Extracted records

=== Section Start ===

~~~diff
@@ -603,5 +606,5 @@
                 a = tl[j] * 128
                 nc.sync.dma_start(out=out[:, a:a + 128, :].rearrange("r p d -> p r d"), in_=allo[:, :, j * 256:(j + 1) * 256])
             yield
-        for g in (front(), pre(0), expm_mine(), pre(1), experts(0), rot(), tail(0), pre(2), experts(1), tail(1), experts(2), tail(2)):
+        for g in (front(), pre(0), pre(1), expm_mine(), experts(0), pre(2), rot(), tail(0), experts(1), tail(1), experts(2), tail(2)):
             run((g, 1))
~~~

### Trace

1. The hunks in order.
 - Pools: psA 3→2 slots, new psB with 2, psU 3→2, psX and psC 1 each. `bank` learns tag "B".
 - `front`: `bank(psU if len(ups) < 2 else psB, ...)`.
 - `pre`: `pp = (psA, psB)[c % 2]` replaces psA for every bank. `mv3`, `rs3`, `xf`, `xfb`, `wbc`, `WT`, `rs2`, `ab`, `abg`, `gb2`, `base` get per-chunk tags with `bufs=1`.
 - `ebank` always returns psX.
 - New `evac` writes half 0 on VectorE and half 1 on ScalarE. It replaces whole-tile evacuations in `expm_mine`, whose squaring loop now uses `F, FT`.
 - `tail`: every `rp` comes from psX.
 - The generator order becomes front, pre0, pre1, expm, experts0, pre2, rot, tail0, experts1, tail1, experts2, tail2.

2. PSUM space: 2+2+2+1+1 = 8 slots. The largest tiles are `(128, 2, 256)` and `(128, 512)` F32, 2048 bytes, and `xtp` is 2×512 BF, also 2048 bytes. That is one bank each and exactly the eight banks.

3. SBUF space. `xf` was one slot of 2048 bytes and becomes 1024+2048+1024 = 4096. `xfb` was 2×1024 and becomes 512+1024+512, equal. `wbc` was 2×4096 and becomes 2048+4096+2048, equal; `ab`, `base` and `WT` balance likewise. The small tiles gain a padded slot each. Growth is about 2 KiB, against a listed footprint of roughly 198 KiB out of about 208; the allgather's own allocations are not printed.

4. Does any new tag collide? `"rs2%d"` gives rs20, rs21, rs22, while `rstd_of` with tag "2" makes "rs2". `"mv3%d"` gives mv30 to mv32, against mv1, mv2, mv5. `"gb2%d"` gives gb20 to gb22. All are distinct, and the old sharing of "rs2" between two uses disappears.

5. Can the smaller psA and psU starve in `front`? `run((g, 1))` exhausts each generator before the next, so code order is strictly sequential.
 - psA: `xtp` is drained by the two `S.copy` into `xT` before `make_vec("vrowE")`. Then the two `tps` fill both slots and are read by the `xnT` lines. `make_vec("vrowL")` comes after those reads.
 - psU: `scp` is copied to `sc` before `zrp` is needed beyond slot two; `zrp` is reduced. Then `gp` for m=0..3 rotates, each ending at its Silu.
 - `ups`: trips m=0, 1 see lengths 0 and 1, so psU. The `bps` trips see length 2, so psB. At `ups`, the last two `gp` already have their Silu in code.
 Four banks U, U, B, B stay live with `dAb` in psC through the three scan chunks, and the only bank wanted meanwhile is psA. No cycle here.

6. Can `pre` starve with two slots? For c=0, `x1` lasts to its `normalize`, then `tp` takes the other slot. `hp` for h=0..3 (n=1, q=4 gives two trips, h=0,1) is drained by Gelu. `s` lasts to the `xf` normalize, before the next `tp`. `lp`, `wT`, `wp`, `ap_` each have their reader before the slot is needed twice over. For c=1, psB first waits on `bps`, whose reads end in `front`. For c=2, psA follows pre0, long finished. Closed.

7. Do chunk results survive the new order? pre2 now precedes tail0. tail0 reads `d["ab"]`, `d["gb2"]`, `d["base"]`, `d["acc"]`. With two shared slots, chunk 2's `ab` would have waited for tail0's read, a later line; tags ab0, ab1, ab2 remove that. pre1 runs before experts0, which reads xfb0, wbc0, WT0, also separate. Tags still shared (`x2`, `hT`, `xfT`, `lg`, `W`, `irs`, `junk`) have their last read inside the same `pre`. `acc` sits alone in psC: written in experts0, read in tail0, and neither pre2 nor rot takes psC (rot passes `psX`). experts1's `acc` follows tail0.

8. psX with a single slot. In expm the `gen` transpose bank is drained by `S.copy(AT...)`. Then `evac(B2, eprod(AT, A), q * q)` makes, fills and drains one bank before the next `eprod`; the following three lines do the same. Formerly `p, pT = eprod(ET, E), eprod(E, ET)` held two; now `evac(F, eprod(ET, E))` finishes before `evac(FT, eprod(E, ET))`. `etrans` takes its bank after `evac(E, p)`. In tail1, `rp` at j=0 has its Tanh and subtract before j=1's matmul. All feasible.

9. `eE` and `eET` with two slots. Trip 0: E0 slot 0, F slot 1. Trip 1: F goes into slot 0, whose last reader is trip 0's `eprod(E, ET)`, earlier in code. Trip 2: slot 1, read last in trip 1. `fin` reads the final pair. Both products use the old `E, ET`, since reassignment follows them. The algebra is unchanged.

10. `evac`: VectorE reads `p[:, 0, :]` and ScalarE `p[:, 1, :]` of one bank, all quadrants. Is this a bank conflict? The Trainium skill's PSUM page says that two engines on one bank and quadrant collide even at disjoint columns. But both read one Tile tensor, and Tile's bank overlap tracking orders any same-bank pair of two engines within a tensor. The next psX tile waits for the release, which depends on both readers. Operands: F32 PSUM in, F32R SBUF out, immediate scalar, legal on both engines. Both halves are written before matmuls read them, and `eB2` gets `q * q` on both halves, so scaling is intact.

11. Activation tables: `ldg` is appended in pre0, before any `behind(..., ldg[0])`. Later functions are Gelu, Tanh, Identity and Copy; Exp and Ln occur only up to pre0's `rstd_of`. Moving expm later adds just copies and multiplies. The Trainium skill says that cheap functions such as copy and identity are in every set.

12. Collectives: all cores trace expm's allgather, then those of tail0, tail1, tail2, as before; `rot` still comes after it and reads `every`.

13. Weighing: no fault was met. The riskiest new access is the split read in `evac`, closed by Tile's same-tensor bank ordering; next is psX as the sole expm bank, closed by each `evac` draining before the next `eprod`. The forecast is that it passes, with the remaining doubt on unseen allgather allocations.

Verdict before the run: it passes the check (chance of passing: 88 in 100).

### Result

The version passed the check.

=== Section End ===

• TASK TO COMPLETE:
Your answer should hold the line with "13. Weighing: no" and each line after it to the end of the data, retyped exactly. Include no other lines.

• FINISHED TASK:
13. Weighing: no fault was met. The riskiest new access is the split read in `evac`, closed by Tile's same-tensor bank ordering; next is psX as the sole expm bank, closed by each `evac` draining before the next `eprod`. The forecast is that it passes, with the remaining doubt on unseen allgather allocations.

Verdict before the run: it passes the check (chance of passing: 88 in 100).

### Result

The version passed the check.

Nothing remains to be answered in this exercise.